Se a gente seguir uma agenda de aumentar gasto público, a carga tributária terá de ser ainda maior do que é. Se formos por esse caminho, de esquecer controle de gasto e aumentar carga tributária, o País vai crescer pouco. É um caminho que me assusta muito. Espero que a gente não vá por aí.

Toda esse ajuste nas contas públicas terá de ocorrer num ambiente eleitoral, quando há mais resistência em adotar medidas impopulares. Neste ano, temos eleições municipais e em 2022 a eleição presidencial, na qual o presidente Jair Bolsonaro deverá disputar a reeleição. Como isso pode afetar o ajuste fiscal?

Isso é um problema que afeta vários países. Como conciliar o desejo legítimo de um governante de ser reeleito e aprovado pelo que está fazendo, num país que tem reeleição, com a necessidade de um ajuste fiscal num prazo mais longo? A única forma de solucionar esse dilema é o bom debate político.
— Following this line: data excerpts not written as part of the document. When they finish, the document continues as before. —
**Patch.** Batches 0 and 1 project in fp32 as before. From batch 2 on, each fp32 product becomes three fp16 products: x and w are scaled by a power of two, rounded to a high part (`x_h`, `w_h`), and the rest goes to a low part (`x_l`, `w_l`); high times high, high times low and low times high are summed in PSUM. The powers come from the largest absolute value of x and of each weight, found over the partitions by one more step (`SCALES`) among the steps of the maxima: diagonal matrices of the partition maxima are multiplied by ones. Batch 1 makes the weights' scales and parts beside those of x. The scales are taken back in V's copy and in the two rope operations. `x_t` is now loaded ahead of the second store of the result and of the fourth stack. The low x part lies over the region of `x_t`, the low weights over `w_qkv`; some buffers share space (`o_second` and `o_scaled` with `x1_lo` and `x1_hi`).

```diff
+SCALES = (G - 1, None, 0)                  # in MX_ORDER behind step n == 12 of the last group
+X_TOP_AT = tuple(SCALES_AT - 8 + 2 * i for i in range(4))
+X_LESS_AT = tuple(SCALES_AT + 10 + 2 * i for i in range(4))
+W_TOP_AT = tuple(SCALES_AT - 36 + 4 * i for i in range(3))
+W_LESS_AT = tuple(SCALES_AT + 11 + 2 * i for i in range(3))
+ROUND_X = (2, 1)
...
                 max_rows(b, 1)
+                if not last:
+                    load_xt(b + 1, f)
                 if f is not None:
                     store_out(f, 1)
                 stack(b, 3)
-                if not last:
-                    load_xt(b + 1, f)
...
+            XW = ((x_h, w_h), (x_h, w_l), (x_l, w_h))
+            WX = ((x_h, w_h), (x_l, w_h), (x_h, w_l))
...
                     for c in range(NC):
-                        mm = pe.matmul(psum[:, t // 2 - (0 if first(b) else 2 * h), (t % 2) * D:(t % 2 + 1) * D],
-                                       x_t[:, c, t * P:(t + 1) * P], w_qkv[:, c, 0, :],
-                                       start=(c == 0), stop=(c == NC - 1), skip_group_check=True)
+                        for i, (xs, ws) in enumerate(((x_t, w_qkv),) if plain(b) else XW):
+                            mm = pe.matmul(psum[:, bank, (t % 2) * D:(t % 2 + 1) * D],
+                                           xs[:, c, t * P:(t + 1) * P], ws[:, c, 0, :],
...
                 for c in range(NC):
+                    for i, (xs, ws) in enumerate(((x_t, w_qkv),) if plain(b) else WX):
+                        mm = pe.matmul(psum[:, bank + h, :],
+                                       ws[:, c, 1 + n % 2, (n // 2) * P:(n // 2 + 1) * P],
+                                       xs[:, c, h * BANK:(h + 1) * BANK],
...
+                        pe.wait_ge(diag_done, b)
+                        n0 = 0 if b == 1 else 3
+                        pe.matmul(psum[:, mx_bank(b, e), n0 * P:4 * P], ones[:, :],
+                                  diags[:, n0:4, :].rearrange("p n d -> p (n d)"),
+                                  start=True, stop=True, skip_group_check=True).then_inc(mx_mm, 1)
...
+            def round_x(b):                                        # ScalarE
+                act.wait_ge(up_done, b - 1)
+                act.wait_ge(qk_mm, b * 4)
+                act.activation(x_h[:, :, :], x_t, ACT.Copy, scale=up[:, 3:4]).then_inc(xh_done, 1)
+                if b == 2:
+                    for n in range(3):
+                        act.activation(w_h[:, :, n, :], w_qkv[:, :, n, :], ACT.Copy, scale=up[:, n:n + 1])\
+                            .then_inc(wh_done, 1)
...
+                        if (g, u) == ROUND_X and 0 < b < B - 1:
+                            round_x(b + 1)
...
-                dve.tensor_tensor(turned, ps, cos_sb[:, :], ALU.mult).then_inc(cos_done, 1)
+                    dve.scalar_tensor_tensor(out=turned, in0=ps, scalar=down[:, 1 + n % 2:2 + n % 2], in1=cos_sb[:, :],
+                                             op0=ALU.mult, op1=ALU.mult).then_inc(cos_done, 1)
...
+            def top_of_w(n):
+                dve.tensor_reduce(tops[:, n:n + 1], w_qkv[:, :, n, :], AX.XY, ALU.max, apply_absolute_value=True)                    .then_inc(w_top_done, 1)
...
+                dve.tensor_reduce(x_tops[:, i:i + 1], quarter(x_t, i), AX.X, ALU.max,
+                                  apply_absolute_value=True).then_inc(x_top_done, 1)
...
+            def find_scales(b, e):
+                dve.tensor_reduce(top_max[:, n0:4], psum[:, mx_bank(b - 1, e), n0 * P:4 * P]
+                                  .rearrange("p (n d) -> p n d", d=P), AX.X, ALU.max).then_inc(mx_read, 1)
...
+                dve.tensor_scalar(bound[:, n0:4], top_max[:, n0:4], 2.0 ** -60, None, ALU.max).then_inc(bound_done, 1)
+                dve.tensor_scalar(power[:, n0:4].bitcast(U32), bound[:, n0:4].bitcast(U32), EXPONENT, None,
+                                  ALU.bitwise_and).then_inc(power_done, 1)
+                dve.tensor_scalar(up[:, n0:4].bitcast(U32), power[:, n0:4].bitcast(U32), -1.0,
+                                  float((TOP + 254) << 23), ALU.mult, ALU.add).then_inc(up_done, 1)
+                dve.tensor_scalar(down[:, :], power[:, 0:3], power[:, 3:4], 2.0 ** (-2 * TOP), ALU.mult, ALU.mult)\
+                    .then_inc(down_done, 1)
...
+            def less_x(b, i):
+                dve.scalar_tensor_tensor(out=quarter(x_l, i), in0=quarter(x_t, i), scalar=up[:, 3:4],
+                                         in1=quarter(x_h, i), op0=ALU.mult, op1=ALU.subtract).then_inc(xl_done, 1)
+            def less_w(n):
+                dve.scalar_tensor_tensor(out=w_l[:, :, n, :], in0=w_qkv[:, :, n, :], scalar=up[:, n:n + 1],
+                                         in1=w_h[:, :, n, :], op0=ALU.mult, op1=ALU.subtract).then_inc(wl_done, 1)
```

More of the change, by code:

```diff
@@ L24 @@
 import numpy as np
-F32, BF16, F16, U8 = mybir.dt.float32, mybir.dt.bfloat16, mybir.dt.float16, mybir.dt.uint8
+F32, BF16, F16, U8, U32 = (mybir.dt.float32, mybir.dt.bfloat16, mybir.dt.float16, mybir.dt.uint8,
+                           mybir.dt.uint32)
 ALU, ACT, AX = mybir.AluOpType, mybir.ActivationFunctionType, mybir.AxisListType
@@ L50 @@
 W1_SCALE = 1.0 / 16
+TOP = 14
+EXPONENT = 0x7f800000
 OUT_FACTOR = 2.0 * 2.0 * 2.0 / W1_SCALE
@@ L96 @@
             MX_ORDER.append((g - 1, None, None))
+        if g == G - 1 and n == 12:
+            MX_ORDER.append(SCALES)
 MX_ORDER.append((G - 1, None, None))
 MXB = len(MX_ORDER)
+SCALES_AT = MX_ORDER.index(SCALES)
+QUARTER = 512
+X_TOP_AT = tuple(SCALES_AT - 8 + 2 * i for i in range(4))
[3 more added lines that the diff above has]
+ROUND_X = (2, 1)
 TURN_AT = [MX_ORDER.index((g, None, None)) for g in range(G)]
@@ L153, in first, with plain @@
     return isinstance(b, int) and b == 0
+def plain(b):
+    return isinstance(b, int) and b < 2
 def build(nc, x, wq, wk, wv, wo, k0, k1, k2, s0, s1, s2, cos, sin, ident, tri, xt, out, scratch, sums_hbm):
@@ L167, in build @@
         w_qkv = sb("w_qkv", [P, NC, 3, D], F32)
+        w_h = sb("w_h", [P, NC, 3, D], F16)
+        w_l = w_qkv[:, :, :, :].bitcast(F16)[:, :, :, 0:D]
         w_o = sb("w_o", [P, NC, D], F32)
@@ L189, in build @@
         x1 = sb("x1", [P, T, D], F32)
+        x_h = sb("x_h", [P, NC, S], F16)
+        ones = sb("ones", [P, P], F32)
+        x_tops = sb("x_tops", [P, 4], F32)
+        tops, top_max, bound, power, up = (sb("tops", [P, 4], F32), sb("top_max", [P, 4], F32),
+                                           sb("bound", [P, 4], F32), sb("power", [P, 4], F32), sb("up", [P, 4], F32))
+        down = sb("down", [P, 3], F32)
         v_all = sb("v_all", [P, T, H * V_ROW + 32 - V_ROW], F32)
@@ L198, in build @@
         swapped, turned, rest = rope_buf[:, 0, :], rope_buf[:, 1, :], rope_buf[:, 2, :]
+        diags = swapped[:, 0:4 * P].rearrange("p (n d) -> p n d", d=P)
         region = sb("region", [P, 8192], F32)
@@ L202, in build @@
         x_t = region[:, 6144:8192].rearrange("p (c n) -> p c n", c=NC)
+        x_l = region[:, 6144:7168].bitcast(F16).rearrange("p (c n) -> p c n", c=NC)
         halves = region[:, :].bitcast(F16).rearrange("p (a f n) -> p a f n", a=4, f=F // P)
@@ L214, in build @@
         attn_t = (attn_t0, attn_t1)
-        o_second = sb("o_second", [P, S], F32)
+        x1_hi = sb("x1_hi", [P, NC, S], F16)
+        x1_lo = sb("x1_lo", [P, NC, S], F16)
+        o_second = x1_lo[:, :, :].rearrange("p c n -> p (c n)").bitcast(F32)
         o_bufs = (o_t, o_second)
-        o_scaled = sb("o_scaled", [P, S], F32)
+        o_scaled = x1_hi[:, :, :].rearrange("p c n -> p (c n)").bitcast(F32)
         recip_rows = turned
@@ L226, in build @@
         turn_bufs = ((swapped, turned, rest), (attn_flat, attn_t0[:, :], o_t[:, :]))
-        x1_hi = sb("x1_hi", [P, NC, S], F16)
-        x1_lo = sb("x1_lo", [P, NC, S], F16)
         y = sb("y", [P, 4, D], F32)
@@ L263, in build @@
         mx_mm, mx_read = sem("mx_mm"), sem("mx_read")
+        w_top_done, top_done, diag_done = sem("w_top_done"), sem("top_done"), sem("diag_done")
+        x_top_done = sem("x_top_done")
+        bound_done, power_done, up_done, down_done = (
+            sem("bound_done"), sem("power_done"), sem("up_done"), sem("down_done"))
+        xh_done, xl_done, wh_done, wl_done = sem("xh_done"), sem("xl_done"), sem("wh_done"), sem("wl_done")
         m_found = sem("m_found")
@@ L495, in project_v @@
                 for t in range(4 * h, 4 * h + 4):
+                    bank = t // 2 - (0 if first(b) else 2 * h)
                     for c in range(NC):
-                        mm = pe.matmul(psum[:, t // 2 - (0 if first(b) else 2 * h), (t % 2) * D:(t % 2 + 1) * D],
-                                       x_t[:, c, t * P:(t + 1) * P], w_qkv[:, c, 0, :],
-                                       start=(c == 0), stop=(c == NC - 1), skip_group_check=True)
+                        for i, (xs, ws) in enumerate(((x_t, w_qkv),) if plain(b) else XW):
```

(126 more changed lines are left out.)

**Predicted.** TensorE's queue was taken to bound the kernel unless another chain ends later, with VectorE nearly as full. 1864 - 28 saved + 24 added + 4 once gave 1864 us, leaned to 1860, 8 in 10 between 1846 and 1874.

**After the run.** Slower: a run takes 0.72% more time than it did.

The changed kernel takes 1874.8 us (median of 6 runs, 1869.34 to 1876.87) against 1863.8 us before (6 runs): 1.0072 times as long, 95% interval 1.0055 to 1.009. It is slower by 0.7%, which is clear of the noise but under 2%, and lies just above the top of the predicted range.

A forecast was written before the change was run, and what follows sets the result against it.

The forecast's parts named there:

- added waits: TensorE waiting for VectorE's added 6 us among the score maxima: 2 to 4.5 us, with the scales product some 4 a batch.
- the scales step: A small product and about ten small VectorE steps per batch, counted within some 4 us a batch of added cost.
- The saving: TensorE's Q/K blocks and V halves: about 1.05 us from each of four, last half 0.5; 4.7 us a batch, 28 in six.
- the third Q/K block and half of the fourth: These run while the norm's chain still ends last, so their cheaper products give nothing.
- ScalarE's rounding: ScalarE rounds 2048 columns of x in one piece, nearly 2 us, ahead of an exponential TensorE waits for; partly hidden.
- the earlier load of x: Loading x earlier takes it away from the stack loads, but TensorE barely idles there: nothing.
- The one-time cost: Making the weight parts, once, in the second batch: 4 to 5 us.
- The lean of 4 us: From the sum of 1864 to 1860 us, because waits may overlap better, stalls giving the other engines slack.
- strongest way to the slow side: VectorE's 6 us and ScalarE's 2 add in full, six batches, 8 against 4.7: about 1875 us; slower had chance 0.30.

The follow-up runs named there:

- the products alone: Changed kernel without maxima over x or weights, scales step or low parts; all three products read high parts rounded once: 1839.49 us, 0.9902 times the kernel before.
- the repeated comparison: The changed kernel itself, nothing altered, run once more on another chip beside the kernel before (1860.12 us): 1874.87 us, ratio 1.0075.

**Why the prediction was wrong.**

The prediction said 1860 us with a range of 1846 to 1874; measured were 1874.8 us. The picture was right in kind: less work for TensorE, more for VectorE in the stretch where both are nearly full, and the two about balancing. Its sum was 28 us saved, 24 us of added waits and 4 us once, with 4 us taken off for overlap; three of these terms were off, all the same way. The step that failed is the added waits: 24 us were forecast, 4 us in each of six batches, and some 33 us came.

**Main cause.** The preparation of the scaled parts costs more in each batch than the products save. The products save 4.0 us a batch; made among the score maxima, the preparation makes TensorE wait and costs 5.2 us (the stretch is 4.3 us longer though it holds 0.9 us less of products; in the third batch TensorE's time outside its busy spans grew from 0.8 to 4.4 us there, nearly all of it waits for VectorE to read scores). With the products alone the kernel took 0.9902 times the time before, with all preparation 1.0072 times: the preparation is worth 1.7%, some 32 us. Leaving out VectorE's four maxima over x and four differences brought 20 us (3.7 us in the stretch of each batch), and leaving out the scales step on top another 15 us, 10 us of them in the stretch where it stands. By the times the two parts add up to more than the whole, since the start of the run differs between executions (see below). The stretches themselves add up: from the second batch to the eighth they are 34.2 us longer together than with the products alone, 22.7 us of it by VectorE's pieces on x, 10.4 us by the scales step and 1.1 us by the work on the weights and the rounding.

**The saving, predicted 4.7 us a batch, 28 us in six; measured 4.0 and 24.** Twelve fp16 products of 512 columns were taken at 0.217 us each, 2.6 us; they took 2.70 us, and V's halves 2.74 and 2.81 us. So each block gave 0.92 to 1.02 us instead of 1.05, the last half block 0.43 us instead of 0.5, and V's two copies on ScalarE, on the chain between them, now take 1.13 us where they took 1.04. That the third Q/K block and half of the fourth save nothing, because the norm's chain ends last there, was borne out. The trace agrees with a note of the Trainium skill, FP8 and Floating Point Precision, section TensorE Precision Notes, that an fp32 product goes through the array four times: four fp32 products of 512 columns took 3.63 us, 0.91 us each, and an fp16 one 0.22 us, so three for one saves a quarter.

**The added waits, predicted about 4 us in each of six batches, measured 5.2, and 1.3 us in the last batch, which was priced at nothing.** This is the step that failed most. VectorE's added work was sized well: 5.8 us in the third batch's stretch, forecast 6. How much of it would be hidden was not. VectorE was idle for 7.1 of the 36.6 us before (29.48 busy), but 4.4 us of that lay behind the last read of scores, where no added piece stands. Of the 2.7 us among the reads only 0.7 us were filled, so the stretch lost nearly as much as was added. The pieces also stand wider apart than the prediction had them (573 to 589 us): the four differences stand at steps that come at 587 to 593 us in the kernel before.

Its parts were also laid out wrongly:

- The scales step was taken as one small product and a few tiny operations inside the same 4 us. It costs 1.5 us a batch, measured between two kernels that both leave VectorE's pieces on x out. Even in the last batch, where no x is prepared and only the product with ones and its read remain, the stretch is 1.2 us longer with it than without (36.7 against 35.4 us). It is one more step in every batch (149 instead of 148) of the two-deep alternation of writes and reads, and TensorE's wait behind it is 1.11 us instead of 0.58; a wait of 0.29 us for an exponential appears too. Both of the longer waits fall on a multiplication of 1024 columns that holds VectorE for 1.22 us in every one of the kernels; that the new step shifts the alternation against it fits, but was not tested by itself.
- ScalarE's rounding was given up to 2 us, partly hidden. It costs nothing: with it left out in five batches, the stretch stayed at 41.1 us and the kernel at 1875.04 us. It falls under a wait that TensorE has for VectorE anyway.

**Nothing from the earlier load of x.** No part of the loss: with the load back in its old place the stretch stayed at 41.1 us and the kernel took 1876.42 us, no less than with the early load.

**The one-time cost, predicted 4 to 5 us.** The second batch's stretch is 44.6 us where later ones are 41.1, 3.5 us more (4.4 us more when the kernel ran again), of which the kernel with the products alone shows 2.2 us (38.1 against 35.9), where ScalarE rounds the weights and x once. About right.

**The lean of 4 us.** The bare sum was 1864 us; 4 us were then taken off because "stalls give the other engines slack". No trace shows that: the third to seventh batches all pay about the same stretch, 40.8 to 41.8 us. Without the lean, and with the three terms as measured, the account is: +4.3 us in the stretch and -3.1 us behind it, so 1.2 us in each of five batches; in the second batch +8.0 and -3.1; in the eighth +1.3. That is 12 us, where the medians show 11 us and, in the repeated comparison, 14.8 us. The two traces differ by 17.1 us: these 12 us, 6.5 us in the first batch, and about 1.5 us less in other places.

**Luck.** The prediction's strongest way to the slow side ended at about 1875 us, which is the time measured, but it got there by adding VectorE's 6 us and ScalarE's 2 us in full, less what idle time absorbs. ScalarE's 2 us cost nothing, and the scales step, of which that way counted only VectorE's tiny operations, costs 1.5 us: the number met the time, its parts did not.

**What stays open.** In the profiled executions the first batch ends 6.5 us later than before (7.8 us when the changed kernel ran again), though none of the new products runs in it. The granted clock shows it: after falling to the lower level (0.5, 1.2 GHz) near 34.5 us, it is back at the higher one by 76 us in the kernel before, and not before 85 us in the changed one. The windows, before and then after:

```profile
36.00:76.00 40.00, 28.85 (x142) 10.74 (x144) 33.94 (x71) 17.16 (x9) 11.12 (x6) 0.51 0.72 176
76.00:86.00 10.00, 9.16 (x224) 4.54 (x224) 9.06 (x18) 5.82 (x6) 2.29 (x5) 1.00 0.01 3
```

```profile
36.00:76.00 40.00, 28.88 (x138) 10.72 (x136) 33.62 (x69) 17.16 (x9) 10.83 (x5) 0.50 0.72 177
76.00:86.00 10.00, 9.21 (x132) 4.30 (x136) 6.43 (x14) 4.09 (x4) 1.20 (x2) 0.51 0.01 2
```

Nenhum técnico, nenhum economista, vai resolver isso.

Se o debate político nos levar a adotar medidas populistas, já que os benefícios de curto prazo são maiores do que os danos, que vão aparecer aos poucos, é um risco que a gente tem de correr.

A gente só vai conseguir forçar o governo a seguir uma trajetória que não seja populista, mas fiscalmente responsável, com o debate político. Aí não estou falando só dos partidos. A sociedade civil tem de pressionar o governo, os nossos representantes, para garantir que não vamos sair do trilho, porque o custo será muito alto. Se a gente falhar agora, não vai ter mágica.

Os juros vão aumentar, a inflação vai voltar, os desequilíbrios setoriais vão se acentuar e o investimento vai cair, até chegar num ponto em que a sociedade se sentirá tão pressionada que acabará fazendo alguma coisa.